The thing is, for that sentence to be click-bait, it would need a bit more prominence than it has. I won’t lie, I heard about the article in question before I read it, and when I sat down to read it, I was prepared to read a diatribe about the evils of all men, the sexism of Dota 2 on full show, stripped naked for all to see. That is not what I got; what I read instead was almost a love letter to Dota, explaining patiently all that was good about it, but mentioning that it has its flaws. The line that has gamers up in arms is just that; a line. The inclusion of a picture of the Queen of Pain was likely editorial, and I would be comfortable giving the benefit of a doubt; the writer may not have intended its inclusion at all. In that way, it could be said to be click-bait.

The point is this; we all need to step back and avoid knee-jerk reactions. Many people in the comments thread of the article in question had not read it, and in protest would never read it (they won’t get my ad-revenue! All 1.5 cents of it! That’ll show ’em!!).

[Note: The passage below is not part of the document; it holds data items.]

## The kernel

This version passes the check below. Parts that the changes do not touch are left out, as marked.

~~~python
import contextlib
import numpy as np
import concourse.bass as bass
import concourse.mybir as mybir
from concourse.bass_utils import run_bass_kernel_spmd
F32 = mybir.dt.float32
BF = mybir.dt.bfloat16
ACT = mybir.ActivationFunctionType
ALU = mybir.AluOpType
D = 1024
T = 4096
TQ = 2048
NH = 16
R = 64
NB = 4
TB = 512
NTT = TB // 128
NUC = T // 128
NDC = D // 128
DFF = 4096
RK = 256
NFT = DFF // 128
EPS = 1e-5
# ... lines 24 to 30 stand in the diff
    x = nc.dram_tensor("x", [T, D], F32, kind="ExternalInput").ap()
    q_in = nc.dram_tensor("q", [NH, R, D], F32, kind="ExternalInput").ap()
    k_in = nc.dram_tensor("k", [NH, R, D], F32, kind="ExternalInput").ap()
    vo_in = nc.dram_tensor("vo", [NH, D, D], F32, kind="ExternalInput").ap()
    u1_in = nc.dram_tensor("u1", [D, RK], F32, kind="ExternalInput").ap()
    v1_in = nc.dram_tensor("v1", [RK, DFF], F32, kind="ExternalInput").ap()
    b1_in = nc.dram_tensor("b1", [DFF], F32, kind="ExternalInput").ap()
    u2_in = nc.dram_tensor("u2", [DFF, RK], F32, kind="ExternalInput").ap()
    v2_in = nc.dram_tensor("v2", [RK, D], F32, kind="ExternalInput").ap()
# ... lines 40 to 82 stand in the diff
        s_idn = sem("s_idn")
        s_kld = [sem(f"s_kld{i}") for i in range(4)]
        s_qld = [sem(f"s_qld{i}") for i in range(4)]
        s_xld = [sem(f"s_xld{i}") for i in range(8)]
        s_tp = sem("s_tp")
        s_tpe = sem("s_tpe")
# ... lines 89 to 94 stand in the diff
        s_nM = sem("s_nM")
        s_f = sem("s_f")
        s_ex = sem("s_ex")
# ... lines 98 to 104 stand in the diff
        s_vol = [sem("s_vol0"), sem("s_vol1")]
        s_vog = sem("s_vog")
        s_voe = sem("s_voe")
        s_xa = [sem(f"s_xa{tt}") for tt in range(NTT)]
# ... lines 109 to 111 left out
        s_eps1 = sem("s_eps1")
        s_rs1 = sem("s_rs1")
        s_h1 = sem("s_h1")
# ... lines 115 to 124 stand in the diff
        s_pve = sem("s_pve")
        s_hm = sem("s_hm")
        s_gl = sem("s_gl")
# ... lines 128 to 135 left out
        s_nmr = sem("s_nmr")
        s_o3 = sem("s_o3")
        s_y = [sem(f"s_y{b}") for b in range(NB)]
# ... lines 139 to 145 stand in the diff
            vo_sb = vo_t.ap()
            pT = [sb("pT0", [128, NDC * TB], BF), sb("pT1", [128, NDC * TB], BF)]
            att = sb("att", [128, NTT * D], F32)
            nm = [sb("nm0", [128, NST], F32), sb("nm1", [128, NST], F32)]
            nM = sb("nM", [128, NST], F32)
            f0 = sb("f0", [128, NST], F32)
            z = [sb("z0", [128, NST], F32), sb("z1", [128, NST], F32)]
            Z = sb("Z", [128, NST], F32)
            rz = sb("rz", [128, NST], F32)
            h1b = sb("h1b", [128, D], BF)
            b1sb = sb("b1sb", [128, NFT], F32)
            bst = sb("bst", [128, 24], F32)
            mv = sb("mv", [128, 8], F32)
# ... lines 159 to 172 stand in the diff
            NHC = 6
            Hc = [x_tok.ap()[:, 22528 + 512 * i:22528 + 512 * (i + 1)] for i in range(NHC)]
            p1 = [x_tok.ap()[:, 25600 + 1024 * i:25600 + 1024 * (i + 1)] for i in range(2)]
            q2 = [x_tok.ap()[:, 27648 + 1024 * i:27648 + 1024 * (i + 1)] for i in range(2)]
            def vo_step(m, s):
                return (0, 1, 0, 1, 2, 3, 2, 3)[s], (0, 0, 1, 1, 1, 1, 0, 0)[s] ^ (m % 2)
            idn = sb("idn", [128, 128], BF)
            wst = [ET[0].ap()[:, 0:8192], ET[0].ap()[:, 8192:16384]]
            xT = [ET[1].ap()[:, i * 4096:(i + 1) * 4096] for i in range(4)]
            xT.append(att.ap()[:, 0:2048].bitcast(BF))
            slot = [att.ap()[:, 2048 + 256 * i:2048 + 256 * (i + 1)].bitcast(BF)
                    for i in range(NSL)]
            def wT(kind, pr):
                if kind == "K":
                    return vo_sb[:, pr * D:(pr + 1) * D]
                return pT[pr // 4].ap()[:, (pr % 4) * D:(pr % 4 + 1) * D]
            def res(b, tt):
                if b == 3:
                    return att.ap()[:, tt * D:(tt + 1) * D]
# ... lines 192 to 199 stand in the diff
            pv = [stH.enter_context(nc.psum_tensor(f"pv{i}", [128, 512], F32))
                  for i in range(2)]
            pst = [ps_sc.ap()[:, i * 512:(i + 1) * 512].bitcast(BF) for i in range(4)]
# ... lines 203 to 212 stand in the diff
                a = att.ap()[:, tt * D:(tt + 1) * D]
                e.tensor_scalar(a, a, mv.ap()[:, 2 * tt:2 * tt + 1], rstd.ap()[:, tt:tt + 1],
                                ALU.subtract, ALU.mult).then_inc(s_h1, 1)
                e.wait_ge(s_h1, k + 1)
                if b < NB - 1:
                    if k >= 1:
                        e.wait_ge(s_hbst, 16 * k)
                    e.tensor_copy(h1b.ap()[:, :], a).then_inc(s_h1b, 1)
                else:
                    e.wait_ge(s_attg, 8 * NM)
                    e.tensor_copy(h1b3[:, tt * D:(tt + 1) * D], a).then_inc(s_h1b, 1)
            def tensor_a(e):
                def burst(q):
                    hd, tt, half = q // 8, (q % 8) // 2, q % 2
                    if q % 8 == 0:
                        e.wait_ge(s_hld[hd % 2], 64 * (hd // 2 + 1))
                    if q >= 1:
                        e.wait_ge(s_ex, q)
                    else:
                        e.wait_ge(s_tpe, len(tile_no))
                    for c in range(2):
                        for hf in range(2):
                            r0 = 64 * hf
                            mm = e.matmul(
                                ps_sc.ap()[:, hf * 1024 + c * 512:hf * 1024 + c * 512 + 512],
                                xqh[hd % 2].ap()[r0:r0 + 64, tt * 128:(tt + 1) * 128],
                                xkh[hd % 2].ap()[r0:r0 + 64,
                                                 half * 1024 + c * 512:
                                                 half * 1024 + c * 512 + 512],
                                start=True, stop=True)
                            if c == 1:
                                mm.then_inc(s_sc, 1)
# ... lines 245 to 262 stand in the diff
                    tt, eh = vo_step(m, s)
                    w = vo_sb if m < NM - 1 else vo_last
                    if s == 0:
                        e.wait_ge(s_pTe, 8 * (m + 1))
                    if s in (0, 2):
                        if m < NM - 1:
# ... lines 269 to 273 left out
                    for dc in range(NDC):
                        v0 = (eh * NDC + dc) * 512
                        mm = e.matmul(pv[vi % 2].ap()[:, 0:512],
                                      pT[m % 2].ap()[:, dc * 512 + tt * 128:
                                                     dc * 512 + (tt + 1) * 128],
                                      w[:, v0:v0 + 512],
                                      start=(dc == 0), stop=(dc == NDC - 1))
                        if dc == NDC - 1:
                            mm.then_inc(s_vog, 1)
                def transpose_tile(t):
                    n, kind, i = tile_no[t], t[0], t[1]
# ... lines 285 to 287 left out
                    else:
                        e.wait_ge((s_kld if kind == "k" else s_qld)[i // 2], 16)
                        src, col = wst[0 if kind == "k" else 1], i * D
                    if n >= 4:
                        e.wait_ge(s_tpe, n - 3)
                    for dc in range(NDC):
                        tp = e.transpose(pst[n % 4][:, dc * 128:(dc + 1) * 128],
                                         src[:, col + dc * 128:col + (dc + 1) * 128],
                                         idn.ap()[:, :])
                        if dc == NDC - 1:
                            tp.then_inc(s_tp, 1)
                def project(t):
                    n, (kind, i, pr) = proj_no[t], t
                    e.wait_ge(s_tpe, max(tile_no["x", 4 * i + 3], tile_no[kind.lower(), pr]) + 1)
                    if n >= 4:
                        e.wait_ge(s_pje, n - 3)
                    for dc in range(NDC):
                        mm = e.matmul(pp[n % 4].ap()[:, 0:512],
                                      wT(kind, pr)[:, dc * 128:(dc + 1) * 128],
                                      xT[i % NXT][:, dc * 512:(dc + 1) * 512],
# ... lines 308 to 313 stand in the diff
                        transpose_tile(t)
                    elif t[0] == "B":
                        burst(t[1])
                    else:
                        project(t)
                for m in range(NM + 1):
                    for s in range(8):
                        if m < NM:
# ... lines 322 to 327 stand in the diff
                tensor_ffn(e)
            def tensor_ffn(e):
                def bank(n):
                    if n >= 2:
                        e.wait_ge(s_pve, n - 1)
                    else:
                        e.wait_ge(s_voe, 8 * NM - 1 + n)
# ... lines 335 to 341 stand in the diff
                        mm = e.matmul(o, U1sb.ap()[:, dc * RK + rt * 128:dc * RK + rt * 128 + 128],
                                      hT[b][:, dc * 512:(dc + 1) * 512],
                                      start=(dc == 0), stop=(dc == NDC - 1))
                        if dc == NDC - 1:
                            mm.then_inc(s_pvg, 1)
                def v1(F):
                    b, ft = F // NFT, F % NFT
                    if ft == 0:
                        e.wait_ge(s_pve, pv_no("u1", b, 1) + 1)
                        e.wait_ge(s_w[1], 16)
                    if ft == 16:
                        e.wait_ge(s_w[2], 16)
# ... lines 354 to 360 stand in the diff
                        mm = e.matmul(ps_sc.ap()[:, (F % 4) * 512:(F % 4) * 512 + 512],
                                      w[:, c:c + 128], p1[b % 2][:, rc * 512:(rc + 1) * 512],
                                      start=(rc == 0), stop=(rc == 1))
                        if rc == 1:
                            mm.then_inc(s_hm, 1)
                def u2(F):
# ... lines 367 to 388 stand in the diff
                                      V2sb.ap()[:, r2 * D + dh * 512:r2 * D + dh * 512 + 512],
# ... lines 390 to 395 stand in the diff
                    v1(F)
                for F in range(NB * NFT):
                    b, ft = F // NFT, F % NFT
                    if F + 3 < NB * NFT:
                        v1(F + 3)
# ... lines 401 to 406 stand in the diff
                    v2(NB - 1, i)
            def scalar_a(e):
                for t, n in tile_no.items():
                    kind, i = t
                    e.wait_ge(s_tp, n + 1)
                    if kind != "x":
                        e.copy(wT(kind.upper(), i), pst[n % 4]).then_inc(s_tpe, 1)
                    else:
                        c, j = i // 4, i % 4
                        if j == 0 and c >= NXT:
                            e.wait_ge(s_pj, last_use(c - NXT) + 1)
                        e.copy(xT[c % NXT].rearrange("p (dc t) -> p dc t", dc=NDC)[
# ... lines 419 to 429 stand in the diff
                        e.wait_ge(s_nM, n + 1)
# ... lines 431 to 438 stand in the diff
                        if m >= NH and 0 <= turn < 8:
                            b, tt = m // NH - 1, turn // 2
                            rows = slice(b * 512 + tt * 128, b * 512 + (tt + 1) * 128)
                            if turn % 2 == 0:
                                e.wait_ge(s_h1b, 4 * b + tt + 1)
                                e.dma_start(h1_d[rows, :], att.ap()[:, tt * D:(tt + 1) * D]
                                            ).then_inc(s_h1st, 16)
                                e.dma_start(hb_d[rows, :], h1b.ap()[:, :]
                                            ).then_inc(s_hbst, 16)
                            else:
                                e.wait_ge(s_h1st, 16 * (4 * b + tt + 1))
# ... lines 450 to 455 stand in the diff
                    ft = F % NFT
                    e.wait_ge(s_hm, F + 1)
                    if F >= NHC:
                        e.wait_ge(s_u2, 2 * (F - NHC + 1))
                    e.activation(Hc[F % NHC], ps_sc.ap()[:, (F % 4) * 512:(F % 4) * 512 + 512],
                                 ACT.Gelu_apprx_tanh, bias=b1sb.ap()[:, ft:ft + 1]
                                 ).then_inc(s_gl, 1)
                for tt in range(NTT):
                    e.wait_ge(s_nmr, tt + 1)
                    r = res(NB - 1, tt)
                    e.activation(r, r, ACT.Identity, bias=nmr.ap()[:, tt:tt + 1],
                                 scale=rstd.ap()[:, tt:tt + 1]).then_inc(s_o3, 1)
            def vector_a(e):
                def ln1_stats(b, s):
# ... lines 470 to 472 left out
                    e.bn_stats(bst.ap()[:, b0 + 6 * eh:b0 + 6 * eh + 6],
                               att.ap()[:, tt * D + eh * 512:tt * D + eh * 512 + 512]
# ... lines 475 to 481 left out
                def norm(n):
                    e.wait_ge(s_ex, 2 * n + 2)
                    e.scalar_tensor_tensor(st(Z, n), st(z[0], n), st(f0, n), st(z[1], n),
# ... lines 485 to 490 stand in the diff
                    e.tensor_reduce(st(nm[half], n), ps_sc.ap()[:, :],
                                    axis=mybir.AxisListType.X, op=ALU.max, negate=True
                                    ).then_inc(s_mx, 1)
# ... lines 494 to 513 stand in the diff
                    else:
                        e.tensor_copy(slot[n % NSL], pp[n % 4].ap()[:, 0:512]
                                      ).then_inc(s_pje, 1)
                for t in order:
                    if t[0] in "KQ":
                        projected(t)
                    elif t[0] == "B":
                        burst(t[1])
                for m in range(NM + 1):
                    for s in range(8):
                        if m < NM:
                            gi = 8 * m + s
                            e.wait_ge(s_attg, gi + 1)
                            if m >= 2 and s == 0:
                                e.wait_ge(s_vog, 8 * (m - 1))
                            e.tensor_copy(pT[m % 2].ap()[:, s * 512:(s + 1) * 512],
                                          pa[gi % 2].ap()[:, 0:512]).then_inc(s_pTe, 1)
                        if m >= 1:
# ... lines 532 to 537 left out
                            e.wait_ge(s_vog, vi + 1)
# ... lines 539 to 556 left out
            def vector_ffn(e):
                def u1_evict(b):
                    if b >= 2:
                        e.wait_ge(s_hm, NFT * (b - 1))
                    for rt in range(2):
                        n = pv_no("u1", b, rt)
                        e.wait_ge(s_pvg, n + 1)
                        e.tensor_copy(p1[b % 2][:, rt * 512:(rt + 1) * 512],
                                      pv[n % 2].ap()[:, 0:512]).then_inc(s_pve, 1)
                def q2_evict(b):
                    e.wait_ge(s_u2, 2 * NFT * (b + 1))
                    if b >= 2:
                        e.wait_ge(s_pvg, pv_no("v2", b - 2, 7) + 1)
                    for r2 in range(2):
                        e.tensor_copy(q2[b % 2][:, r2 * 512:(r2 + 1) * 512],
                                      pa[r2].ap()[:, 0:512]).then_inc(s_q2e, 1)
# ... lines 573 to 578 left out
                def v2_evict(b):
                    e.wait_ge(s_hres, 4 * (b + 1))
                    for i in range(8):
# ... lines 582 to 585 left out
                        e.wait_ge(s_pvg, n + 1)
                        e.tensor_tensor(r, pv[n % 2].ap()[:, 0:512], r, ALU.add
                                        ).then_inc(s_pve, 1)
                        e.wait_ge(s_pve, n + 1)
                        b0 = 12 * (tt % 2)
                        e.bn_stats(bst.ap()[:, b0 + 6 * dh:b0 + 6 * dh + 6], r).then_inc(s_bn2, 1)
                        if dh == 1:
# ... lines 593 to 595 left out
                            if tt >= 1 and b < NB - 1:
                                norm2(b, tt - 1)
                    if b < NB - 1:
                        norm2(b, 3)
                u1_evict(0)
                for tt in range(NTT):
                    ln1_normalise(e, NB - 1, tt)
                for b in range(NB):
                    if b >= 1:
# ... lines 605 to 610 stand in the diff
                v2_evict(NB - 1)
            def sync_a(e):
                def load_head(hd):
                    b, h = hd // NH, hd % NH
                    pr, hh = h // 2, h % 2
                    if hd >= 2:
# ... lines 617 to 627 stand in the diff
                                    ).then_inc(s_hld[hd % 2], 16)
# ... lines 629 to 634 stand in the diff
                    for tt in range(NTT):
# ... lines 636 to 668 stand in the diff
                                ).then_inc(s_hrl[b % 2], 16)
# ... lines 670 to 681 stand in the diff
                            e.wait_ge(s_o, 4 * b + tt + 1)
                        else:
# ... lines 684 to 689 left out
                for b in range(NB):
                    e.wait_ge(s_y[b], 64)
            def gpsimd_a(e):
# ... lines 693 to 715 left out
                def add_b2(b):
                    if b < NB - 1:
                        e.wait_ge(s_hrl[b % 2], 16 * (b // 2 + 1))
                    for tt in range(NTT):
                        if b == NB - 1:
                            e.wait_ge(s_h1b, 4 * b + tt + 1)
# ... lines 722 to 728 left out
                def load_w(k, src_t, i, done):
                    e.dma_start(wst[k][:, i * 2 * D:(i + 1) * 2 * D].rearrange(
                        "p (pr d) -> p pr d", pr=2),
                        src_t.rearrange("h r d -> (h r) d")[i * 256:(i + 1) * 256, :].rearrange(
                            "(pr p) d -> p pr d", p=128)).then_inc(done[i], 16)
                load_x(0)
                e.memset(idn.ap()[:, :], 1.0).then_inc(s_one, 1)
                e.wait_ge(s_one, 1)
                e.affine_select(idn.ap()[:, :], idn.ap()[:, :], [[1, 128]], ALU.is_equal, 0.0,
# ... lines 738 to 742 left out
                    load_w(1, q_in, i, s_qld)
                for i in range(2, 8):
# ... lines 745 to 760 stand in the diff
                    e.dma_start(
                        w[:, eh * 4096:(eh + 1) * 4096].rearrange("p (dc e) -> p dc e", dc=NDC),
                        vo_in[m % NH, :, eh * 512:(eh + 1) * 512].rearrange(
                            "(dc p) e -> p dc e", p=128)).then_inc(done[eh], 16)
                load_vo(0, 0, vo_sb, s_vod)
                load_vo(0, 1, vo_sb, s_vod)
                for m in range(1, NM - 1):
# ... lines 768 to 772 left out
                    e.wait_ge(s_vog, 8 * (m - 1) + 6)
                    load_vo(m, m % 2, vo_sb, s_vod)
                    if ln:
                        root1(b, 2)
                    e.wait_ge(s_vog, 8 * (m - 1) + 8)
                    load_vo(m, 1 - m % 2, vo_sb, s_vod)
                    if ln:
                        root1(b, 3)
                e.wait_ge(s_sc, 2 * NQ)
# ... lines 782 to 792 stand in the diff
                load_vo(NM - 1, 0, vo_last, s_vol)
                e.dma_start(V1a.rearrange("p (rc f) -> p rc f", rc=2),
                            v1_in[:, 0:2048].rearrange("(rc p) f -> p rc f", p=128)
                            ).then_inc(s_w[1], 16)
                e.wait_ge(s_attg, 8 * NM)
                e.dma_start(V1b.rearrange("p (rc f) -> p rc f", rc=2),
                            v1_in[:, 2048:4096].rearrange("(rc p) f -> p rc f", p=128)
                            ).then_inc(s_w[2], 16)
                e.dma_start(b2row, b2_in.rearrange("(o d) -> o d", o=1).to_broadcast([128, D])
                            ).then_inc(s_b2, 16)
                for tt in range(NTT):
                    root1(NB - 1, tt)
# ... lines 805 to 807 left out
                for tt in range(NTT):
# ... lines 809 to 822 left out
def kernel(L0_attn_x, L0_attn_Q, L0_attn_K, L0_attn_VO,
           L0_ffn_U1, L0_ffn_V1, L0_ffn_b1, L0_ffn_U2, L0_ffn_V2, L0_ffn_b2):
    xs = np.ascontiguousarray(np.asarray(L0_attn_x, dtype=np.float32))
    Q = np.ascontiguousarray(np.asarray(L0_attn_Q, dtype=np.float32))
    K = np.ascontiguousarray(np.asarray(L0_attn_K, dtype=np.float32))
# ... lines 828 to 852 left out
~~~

I think if they read it and stepped back a hair, they could probably approach it with a more level head.

But like anything in the world, this issue is not purely black and white. The reviewer needn’t have included the line about sexism, but the gamers needn’t have raised their pitchforks and torches.

I think if you are looking for misogyny in game design, Dota 2 is about the last place to start looking; the female characters are for the most part fully and completely covered, and represent some of the most powerful mechanics in the game. But if you want to find a mob that will get up in arms about anything, the MOBA community is where you will look. In fact, the backlash from this article has acted like a magnifying chamber; I would never have heard of it, nor written about it, had I not come across a violent mob, and asked to what purpose were their pitchforks?

I am ok if you attack the community. I mean, it is a battle you can’t win, the community is far too large to paint with one brush. If you call them sexist, one thousand SJWs will come to the fore. If you look at them from outside, the noisy, virulent minority will be your experience.

But when a developer makes fully clothed women the most powerful characters in their game, maybe avoid calling the game sexist? There are better targets for that kind of thing. That’s all I’m really trying to say here.